RosettaCommons / RFdiffusion

Code for running RFdiffusion
Other
1.64k stars 316 forks source link

Why does the output PDB designs only contain Glycines?? #185

Open Hanoriega opened 7 months ago

Hanoriega commented 7 months ago

Hello,

Thank you for creating this wonderful software; I foresee great success! I am trying to run a simple unconditional monomer from my PDB file using the README.md tutorials. So I have my environment set up and the PDB file (an AAV monomer) in the path I want it, this is my command:

(SE3nv) C:\my\Path\RFdiffusion>python .\scripts\run_inference.py "contigmap.contigs=[534-534]" inference.input_pdb=C:\my\Path\RFdiffusion\sample.pdb inference.output_prefix=test_outputs\test inference.num_designs=10

When I run this, all 10 designs come out with a sequence of only Glycine and do not look anything like an AAV monomer. What am I doing wrong or not understanding? Please help me understand.

Thanks,

Heather

Also, disclosure: I am relatively new to computer science and not an avid coder, so please be gentle and break down explanations if possible.
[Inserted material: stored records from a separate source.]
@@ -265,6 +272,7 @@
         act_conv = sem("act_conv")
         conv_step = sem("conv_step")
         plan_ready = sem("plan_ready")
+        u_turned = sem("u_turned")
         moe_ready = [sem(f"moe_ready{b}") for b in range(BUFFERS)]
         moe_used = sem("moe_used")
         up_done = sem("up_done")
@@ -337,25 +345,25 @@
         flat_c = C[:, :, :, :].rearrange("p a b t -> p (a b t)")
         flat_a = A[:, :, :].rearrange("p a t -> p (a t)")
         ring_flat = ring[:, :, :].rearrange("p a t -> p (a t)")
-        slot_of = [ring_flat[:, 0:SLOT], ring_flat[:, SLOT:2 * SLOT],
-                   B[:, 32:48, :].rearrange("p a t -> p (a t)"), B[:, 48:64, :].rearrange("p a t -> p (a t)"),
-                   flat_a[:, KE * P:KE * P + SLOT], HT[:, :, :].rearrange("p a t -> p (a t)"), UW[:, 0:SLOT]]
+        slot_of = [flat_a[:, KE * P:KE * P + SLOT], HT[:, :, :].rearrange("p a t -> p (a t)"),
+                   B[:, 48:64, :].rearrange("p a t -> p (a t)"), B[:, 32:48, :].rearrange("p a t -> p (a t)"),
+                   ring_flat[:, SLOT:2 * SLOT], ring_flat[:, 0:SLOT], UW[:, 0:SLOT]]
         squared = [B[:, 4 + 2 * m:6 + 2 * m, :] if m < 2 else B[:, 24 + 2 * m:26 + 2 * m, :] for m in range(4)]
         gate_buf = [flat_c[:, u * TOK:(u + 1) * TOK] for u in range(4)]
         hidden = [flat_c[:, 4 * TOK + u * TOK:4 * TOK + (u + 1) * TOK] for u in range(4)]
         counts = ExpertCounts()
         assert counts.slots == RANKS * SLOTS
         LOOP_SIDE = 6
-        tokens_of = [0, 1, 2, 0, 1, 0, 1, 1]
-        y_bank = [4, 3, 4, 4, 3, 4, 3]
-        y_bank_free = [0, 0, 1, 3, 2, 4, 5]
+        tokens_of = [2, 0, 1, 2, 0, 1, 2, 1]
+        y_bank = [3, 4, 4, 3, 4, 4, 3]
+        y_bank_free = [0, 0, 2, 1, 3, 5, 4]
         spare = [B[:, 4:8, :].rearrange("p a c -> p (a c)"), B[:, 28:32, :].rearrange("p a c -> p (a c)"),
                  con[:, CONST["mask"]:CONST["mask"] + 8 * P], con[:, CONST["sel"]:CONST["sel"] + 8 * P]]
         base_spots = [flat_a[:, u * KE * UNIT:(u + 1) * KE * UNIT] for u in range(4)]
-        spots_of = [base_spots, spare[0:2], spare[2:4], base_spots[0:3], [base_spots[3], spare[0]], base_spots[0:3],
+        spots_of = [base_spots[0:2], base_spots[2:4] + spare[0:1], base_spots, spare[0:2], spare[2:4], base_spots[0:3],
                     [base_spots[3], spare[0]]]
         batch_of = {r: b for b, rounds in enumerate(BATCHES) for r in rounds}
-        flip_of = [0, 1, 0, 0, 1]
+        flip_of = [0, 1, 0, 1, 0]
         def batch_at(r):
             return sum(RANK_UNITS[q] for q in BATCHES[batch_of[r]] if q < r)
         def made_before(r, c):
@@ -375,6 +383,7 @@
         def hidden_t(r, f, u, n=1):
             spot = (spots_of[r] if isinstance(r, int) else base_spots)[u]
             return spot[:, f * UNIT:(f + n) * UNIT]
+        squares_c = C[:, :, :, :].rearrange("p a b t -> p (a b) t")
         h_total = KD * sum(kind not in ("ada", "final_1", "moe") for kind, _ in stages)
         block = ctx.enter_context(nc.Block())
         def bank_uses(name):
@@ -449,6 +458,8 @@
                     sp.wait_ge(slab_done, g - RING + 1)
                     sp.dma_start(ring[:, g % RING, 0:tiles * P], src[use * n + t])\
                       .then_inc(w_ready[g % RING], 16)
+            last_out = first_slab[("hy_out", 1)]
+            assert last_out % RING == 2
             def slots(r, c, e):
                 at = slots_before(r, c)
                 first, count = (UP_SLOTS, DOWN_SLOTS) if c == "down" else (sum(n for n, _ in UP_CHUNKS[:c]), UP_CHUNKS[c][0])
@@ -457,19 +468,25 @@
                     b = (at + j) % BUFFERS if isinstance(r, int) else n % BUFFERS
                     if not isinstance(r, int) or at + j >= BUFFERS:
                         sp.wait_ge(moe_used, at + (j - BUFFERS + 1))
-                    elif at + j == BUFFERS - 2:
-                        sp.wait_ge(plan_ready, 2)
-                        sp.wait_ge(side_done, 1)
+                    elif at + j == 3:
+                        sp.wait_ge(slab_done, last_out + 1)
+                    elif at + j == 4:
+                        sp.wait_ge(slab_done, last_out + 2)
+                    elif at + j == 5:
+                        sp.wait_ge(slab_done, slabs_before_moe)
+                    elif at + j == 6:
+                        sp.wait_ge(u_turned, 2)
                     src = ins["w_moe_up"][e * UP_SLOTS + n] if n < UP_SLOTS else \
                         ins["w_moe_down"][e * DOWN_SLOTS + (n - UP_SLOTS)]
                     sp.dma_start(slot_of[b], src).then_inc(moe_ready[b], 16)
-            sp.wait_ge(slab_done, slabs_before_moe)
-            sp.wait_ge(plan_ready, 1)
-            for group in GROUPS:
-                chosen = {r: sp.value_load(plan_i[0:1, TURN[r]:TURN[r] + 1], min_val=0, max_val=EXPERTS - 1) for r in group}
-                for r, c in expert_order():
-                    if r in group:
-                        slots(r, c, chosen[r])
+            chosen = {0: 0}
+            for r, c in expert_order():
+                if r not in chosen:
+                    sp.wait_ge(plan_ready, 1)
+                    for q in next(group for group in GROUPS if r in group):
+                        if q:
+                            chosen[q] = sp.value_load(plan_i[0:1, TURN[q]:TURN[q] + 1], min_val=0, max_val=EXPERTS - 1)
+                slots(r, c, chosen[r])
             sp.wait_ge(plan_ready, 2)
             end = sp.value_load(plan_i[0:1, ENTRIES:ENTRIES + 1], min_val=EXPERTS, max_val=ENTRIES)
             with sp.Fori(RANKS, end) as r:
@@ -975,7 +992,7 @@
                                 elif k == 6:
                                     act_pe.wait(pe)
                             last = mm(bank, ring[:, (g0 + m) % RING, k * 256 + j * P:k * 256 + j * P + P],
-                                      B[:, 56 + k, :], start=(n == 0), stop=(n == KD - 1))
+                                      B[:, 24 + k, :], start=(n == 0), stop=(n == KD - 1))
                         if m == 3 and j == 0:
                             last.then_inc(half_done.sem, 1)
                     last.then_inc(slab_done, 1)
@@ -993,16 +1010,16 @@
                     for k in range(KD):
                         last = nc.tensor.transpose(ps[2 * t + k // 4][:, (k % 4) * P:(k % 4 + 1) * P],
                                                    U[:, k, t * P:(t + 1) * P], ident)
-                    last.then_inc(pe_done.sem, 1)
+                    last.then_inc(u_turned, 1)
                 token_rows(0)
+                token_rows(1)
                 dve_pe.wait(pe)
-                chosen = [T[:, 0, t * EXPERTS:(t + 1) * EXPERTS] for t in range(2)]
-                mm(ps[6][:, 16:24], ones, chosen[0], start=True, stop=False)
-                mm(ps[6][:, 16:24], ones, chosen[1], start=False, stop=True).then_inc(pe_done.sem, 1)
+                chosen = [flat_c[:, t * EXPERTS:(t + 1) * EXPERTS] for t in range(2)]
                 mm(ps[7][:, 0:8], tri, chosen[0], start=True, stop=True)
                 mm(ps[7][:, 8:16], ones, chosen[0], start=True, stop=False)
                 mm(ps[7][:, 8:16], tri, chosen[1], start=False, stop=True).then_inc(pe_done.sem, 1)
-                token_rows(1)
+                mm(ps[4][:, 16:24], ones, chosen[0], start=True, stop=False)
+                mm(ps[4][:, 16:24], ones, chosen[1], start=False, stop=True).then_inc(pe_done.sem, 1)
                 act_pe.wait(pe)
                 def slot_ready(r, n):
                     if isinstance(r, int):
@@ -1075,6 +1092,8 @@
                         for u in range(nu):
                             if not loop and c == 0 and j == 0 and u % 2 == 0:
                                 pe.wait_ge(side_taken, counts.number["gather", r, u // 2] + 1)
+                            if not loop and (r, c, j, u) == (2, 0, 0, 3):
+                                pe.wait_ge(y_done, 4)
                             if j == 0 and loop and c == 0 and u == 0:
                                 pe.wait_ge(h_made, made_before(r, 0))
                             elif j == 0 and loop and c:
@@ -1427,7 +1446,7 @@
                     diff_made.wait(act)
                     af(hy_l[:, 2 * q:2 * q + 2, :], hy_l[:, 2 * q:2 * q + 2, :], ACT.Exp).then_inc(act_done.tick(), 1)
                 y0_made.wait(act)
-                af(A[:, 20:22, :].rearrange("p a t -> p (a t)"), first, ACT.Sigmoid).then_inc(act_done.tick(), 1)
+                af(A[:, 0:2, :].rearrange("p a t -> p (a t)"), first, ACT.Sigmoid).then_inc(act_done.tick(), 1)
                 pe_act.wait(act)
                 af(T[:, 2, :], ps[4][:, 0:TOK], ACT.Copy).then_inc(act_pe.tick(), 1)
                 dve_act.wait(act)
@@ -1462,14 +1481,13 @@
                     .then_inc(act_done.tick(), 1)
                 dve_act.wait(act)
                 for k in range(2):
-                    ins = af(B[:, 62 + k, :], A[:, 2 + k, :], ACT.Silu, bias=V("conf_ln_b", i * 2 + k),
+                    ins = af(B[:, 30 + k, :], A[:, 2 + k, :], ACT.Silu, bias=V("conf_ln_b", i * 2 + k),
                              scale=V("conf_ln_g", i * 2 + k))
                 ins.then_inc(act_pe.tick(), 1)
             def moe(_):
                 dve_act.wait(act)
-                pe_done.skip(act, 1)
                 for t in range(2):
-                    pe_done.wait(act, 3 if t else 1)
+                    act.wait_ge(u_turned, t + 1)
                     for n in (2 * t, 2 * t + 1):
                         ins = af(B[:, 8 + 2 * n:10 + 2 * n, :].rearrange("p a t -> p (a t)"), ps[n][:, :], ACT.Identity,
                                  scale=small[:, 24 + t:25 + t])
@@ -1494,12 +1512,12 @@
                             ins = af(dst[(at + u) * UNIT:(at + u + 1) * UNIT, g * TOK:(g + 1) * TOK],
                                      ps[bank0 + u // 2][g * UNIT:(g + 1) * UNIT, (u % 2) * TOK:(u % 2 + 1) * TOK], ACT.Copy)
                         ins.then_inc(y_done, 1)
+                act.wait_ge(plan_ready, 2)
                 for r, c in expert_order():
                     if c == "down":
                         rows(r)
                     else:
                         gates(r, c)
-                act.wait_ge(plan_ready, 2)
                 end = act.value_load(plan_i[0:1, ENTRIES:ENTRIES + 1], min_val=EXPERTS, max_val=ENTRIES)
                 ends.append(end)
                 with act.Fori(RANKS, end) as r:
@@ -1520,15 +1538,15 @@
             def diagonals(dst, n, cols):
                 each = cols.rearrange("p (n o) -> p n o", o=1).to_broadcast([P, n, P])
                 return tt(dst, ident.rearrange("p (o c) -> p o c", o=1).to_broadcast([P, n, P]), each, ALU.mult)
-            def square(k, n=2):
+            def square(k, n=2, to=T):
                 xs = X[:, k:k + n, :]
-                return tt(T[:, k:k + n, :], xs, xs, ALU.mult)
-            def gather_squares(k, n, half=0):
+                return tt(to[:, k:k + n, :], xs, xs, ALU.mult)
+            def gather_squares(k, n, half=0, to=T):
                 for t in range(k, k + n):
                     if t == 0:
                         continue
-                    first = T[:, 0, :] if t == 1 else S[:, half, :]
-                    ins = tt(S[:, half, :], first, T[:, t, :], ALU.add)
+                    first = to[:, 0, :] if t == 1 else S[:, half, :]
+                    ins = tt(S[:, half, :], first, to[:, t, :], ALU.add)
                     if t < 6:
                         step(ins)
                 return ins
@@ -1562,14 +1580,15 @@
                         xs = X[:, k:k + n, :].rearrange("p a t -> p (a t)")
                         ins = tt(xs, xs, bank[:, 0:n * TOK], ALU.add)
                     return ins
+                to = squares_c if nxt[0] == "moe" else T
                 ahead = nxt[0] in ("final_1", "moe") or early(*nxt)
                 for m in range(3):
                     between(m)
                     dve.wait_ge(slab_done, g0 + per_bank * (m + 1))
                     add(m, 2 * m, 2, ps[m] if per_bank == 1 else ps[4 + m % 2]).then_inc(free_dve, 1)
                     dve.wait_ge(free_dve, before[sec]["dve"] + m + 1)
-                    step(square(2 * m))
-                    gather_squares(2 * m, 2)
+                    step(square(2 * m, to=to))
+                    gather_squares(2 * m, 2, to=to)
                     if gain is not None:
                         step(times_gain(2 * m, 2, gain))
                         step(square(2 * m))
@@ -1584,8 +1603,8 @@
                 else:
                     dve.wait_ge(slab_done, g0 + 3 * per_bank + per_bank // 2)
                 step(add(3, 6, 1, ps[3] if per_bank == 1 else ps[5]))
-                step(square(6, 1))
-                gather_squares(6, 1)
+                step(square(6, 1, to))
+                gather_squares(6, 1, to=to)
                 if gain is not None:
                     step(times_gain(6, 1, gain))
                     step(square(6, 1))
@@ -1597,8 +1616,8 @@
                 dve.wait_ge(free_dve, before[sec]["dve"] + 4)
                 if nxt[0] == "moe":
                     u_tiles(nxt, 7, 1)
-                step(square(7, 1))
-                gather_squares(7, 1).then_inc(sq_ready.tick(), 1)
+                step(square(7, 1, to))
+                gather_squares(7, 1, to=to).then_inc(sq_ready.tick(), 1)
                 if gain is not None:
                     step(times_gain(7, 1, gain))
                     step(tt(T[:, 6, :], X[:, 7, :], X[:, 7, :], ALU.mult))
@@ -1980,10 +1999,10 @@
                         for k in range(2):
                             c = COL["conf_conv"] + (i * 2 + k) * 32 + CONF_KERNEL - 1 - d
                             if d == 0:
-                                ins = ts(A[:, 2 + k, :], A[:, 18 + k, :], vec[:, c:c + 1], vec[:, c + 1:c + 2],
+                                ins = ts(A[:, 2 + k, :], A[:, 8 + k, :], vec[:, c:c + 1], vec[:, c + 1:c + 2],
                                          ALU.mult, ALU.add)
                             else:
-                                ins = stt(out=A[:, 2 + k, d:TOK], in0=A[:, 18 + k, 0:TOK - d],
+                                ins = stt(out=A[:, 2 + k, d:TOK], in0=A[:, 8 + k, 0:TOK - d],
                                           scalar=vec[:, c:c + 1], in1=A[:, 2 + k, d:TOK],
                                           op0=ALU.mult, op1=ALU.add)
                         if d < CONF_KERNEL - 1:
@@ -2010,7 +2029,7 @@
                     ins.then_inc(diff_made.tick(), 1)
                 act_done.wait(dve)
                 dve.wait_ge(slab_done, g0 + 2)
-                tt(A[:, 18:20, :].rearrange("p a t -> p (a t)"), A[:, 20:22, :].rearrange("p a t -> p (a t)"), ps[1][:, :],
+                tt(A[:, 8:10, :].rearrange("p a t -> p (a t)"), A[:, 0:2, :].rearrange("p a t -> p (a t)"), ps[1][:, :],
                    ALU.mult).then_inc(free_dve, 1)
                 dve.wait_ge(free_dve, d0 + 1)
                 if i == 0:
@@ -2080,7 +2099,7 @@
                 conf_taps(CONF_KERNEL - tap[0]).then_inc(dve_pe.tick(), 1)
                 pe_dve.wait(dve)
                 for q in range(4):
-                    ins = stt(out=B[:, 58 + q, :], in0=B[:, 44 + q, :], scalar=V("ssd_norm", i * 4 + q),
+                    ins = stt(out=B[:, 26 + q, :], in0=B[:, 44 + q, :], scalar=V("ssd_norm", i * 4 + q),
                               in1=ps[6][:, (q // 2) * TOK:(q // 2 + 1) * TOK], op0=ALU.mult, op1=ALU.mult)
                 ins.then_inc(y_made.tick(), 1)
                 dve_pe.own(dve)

roccomoretti commented 7 months ago

RFDiffusion was only trained to design/predict the backbone conformation of proteins. It operates on the backbone level, without (explicit) consideration of sidechains. As such it outputs "backbone only" structures, which for usability are annotated as GLY.
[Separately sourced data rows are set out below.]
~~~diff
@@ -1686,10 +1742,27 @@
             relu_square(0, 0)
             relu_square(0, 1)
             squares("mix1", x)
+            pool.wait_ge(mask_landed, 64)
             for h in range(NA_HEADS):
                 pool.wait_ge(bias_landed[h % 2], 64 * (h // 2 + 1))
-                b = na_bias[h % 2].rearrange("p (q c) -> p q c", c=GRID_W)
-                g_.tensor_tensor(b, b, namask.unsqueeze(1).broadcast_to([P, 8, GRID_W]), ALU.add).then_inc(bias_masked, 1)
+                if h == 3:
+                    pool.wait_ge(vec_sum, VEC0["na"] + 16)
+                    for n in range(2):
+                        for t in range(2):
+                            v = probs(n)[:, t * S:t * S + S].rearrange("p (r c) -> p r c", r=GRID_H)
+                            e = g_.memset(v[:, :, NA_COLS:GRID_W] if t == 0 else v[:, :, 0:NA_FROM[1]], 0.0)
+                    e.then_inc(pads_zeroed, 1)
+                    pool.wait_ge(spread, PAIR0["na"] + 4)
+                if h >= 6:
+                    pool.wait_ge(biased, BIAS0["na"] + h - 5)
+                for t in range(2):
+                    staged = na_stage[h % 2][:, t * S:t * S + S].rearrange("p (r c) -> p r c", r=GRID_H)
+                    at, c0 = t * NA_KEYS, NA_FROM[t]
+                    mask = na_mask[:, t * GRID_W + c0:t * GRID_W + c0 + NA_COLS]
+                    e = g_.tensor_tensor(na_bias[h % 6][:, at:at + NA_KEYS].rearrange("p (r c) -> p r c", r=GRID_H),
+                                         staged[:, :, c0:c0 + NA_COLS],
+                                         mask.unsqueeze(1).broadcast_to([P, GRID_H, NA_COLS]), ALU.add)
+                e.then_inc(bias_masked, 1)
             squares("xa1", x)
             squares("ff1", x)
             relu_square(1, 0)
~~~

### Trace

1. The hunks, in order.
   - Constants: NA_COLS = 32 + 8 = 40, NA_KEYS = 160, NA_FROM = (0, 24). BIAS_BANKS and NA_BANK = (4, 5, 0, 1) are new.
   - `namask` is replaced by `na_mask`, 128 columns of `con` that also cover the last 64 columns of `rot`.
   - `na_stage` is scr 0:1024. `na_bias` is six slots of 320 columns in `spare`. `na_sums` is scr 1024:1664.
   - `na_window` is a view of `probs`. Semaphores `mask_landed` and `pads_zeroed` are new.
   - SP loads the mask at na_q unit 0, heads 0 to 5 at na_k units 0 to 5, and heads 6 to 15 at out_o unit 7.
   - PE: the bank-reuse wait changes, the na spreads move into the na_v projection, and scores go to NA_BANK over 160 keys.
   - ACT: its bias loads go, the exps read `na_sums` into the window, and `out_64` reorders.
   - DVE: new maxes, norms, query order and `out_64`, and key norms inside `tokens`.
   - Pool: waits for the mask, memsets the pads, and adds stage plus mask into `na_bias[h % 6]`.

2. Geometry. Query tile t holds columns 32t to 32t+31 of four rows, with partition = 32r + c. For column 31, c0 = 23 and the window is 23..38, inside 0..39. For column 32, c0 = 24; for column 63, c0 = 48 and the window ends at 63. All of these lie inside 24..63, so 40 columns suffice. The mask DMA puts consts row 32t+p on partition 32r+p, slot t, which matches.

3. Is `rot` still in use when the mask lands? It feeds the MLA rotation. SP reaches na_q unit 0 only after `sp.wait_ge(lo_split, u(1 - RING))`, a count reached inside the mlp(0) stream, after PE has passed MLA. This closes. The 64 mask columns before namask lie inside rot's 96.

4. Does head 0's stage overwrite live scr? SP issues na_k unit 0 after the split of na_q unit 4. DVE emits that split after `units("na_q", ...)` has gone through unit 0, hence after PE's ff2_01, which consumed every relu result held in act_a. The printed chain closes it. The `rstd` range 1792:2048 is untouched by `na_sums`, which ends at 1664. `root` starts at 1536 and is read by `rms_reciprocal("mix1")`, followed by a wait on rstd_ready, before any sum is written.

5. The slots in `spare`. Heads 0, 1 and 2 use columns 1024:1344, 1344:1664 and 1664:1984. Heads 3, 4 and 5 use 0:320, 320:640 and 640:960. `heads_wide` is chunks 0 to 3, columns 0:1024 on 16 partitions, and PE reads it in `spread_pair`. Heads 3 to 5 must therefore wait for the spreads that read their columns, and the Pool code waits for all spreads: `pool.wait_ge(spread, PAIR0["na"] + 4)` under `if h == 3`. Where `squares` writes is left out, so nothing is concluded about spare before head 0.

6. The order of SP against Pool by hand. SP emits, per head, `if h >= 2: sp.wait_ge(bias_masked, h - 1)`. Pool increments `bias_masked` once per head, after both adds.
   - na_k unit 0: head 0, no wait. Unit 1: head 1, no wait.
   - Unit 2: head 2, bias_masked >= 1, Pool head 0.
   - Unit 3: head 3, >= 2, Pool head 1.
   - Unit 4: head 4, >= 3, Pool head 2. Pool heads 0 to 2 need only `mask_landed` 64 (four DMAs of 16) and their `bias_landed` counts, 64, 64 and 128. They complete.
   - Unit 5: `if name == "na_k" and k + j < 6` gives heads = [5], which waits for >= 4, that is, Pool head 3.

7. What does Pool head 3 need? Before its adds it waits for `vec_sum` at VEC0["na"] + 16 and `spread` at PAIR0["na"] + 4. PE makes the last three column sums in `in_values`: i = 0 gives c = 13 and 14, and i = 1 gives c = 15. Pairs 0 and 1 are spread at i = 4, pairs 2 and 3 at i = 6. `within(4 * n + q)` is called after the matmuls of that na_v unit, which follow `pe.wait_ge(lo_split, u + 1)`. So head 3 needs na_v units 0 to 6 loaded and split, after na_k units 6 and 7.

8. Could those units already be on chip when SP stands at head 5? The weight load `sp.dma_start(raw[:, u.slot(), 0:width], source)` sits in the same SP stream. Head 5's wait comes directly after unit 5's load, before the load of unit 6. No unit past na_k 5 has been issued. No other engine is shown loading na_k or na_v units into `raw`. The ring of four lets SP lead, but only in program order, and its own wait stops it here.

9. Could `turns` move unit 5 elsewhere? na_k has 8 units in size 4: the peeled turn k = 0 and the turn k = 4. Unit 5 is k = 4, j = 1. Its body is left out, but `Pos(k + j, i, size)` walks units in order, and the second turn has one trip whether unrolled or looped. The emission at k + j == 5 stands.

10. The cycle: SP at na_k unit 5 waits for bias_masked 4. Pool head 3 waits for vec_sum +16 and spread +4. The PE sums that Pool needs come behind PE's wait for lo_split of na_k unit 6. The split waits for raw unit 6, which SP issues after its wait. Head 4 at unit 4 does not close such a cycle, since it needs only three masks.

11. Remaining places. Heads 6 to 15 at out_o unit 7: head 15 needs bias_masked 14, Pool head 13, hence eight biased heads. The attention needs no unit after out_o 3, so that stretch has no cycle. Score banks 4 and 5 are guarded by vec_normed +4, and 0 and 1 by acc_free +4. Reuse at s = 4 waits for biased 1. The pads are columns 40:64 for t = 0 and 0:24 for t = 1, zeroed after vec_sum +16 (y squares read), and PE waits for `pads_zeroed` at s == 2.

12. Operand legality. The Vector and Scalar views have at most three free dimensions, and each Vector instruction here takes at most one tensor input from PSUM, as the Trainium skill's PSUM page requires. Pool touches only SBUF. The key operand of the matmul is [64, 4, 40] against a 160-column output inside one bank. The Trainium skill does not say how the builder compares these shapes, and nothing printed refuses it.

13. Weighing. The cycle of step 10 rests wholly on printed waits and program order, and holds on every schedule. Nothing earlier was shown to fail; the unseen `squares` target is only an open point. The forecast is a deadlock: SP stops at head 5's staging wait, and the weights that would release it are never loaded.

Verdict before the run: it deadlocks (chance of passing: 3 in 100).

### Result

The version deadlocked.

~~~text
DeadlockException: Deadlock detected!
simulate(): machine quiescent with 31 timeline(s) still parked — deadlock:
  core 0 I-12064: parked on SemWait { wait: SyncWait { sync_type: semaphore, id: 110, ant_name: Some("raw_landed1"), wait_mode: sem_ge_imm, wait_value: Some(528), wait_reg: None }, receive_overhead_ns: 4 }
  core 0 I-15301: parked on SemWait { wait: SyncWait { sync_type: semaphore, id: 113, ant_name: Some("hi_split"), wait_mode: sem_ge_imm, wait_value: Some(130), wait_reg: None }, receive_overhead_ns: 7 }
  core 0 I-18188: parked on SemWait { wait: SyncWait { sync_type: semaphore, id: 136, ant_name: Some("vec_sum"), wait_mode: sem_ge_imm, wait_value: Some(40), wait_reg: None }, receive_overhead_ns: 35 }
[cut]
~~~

If you're interested in placing amino acid sequences onto the backbone, you can take the output of RFDiffusion and pass it through ProteinMPNN.

Also, the normal operation of RFDiffusion is to design backbone structures de novo, with the only considerations being their length and generalized protein-likeness. It can do partial regeneration (e.g. redoing loops) or be "conditioned" on certain features (like secondary structure or protein contacts), but those require additional settings to get working properly. I'd recommend working through the examples in the examples directory to get a better sense of things. -- I get the impression, though, that you're looking for fold conditioning which has its own section in the README as well as the examples.

Hanoriega commented 7 months ago

@roccomoretti Thank you for your response! I was just trying to make sure my software clone and environment were working properly, so I did the unconditional as a tutorial. I do not remember reading that the usability is annotated as glycine, so I asked. I input it to ProteinMPNN, and it gave me sequences, so I ran through AlphaFold2. They look similar to the RFdiffusion PDB output. So, for my purpose now, I need to work on understanding conditional.

I am interested in the motif scaffolding to create DNA binding motifs on the backbone and the 60-mer capsid that Will Sheffler worked on from the presentation to confirm the capsid structures of a similar family.